O Varandá e Sandoval estariam, a partir de ali, imortalizados na música popular brasileira. Mas não no sentido físico da palavra.
De Sandoval, sabe-se que, guiado pela nova dinâmica da cidade, abriu um bar em Pituba onde passou a gozar de nova clientela. Numa tarde dos anos 1980, porém, ele teve um fim trágico. Ao ser atingido por uma roda que se soltou de um caminhão. Quanto ao Varandá, esse marco civilizatório da cidade para se falar de utopias, amores perdidos, porres homéricos e boemias em geral, no dia 23 de agosto de 2020, uma grande parte do casarão desabou (foto).
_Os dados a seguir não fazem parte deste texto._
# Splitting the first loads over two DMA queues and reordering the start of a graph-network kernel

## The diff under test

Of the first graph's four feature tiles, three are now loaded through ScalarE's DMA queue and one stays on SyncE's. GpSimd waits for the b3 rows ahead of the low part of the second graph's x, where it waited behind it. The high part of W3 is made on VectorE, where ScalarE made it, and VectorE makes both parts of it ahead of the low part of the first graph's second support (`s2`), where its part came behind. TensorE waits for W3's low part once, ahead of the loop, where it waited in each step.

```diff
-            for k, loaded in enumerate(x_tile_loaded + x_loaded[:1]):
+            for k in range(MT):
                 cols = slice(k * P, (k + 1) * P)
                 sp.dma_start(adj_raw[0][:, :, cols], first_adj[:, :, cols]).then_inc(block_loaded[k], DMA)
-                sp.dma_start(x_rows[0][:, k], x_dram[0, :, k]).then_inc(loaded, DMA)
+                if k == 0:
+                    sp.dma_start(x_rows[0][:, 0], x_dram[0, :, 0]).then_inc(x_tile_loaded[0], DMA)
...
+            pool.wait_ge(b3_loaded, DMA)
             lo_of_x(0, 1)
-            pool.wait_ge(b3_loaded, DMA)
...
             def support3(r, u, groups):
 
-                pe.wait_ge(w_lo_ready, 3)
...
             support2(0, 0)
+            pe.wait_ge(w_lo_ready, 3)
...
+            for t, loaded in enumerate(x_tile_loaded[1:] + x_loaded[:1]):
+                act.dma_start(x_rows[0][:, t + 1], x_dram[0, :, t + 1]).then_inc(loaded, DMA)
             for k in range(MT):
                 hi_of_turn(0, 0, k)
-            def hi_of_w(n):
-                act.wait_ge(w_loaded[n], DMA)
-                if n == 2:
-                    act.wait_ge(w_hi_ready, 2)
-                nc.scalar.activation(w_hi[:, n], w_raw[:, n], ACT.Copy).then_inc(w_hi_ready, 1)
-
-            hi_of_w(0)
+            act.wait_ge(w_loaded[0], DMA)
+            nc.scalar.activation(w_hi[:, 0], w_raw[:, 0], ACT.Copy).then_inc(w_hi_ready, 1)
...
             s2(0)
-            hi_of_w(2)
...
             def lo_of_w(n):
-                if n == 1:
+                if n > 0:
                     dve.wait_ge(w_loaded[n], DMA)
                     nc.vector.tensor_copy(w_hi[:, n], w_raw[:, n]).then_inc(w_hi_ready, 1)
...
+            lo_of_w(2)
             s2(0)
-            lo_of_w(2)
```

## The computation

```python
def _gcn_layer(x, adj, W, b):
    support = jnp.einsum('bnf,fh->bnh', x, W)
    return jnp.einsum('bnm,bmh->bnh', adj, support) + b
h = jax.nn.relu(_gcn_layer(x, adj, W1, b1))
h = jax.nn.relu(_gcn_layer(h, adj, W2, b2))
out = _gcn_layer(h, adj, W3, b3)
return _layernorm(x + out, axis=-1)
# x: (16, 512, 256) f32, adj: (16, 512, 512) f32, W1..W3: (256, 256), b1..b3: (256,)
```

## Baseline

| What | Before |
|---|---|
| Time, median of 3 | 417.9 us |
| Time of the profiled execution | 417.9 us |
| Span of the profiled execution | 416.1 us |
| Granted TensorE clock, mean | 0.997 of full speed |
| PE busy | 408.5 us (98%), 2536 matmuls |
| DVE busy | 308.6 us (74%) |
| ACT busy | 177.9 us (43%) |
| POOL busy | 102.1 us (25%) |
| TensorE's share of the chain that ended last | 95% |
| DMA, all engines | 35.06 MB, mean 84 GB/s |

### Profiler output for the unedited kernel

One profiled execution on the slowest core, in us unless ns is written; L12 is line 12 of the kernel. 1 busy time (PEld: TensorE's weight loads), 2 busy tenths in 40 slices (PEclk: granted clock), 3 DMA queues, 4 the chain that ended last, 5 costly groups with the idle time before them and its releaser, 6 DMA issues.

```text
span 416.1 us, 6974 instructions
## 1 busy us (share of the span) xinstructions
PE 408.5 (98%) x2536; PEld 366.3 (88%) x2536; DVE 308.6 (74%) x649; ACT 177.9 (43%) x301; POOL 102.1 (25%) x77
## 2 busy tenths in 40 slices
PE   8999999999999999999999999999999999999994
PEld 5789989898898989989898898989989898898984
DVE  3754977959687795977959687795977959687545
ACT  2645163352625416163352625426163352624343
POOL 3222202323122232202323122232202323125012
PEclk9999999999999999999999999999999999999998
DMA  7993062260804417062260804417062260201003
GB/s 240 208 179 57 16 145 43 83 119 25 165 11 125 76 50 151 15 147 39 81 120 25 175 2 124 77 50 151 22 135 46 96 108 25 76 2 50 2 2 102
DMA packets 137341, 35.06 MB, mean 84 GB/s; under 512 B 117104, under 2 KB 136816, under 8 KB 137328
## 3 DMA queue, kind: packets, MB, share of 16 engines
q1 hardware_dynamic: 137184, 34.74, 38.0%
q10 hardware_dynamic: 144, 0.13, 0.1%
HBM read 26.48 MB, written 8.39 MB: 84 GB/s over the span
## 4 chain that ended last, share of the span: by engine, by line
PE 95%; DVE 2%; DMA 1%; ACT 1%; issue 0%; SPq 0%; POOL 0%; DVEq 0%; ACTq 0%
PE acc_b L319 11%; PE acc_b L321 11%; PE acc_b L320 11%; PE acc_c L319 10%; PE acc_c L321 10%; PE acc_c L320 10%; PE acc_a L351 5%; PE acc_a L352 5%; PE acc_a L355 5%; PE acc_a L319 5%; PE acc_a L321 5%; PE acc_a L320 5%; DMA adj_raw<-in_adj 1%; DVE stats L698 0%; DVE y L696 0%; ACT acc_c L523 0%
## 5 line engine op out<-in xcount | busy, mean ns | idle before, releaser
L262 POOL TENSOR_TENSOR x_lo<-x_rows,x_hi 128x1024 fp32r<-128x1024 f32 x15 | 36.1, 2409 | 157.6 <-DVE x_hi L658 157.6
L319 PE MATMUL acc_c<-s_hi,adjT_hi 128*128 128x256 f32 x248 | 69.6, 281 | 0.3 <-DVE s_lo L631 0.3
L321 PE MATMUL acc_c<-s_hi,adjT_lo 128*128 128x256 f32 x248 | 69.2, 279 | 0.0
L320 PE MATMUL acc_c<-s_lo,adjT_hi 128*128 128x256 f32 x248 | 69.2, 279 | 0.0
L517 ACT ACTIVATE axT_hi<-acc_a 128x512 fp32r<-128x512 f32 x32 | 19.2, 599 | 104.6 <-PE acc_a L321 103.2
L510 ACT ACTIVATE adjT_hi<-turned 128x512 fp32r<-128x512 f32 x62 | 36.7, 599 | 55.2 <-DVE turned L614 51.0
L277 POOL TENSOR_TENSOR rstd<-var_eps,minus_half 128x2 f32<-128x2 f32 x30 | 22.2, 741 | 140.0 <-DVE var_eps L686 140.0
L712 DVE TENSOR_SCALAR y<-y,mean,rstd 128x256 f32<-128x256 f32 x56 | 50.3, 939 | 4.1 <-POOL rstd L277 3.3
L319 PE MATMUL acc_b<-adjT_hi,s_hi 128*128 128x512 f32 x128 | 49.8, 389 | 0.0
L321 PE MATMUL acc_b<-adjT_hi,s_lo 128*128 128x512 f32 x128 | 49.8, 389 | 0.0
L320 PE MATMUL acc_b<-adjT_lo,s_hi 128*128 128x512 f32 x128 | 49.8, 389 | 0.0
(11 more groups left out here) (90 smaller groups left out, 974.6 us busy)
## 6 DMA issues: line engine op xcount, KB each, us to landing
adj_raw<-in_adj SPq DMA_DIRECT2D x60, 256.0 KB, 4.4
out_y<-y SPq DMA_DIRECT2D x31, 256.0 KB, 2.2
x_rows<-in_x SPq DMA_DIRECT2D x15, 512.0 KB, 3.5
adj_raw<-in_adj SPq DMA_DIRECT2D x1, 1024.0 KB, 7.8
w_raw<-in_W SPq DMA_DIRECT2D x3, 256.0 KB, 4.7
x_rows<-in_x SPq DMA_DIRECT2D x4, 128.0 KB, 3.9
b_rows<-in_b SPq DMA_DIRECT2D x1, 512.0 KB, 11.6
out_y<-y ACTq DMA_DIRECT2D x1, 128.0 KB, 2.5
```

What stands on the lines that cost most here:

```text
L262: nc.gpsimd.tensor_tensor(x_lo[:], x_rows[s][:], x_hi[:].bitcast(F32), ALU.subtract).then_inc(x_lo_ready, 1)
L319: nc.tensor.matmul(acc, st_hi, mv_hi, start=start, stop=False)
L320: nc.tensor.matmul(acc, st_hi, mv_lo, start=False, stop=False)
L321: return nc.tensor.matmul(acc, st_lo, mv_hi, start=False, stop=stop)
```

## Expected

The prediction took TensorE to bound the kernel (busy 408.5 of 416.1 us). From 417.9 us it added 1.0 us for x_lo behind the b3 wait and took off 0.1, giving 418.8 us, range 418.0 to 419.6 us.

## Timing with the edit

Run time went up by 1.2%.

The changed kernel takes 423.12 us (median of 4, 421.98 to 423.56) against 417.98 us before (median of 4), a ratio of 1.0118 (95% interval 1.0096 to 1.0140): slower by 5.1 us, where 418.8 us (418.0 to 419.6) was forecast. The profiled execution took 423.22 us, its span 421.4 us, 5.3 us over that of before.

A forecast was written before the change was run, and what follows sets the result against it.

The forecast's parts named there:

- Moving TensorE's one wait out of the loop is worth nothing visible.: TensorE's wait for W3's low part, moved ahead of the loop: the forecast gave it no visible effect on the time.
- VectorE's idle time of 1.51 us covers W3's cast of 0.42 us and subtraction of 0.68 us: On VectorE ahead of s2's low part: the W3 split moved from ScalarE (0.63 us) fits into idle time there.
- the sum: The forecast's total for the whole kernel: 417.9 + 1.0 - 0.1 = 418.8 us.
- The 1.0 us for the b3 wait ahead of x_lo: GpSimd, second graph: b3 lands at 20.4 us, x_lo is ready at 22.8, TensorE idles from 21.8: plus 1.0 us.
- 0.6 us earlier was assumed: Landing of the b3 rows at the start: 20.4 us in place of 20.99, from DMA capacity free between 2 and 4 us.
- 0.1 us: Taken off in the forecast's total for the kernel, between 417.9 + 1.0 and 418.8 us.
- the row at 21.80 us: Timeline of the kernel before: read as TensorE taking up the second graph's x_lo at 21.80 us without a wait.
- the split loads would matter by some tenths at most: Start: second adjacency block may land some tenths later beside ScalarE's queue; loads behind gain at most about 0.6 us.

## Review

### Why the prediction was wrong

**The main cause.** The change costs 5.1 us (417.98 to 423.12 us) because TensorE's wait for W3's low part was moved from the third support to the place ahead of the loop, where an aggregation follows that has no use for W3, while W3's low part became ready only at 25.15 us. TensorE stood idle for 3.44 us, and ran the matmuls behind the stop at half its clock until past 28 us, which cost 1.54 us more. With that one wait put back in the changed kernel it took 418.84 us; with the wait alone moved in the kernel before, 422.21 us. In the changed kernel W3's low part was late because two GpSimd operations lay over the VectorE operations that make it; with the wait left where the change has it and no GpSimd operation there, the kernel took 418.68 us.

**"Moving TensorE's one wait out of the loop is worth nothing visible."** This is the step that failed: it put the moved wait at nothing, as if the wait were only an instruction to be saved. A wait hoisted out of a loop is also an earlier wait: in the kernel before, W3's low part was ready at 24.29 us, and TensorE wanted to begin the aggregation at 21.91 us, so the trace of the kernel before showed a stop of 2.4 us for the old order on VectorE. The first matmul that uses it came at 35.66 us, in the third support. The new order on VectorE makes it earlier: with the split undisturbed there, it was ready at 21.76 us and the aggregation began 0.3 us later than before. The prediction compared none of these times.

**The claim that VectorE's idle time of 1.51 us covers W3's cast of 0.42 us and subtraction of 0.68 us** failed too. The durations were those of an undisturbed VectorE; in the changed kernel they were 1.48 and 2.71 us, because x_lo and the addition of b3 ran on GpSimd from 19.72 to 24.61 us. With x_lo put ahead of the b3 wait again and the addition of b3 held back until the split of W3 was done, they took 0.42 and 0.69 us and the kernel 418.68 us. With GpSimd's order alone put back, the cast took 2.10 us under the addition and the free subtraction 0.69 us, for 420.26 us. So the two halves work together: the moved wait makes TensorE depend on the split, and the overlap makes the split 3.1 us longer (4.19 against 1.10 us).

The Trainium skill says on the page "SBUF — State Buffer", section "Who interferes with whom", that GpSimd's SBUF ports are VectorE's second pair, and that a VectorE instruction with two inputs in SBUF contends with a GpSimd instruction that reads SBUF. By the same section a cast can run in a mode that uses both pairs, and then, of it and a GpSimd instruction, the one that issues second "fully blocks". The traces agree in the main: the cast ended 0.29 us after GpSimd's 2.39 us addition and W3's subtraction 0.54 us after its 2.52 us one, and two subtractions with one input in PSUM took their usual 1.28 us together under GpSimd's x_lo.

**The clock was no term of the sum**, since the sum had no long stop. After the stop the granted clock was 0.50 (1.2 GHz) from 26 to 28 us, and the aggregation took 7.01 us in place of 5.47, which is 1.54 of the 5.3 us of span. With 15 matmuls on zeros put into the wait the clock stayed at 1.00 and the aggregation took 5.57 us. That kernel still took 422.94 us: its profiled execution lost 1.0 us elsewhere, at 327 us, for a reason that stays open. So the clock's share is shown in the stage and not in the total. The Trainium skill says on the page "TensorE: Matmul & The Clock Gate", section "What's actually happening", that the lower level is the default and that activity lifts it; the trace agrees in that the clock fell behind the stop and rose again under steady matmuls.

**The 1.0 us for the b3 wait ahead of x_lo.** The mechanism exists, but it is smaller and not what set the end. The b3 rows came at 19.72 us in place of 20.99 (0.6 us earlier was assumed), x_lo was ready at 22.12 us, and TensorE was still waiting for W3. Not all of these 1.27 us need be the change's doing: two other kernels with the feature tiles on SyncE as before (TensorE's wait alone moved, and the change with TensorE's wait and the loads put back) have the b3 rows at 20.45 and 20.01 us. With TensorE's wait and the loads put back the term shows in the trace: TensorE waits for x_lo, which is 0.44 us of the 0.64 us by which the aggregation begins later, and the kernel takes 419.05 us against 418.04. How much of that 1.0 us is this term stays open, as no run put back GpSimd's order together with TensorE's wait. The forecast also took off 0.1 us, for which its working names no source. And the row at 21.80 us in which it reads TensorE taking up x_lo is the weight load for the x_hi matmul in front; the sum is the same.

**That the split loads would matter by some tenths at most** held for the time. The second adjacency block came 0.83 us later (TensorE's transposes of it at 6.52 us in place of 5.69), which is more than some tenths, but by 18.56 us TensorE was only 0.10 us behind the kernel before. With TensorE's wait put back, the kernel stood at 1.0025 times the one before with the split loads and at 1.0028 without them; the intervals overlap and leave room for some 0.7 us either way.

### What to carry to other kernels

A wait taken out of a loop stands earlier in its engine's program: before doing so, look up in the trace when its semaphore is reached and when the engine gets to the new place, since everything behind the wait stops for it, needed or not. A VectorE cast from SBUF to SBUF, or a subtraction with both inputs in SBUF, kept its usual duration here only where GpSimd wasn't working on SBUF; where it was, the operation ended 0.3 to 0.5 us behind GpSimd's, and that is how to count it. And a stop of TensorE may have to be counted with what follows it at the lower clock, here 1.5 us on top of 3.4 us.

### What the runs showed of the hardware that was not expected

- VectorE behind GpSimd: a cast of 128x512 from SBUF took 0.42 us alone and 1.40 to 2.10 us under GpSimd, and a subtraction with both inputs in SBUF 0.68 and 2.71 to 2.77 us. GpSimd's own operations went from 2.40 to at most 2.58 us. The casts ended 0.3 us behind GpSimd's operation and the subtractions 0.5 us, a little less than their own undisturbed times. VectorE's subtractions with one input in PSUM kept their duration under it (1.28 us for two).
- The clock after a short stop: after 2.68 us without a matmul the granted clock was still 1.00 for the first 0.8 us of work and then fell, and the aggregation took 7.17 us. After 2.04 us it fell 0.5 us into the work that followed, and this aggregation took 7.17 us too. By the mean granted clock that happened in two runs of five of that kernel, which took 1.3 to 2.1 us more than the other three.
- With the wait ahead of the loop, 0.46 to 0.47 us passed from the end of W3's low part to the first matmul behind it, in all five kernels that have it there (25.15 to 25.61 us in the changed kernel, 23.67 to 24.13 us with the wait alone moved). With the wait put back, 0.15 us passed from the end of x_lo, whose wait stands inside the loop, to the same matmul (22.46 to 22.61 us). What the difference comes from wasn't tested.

E, quatro dias depois, a prefeitura autorizou a demolição completa dele, por que oferecia risco a quem transitava pelo local.

Paulo,
ResponderExcluirNão sei por qual razão perdi a oportunidade de conhecer o local. Lembro que, numa daquelas noites em Salvador, fomos a um puteiro na Cidade Baixa e, já no final, eu me excedi na bebida - coisa rara na minha vida - e terminei no quartel, em plena ressaca. Daquelas piores. Tenho enxaquecas.
Acho que foi por isso que não os acompanhei ao Varandá.
Outra lembrança de Salvador foi um exame médico em que todos ficamos completamente despidos no salão. Situaçao muito constrangedora ficar pelado na frente dos colevgas. Até hoje não entendo o motivo daquele “exame”, já que éramos apenas visitantes e não candidatos a soldado.
Tive também uma experiência desastrosa com patins. Não sei se você se lembra: havia uma quadra para patinação e eu me aventurei a calçar aqueles sapatos com rodas. Deslizei um metro e caí como uma jaca madura.
Passei quinze dias viajando com dor no cóccix.
Esqueci de comentar sobre outra surpresa com Salvador. Caminhei por um dos bairros centrais da cidade, não era o Pelourinho, mas era um bairro de construções precárias sem ser favela. Havia boa urbanização. A surpresa foi a quantidade negros . Não eram mulatos, eram negros como um barro de Narobi. 100% de negros.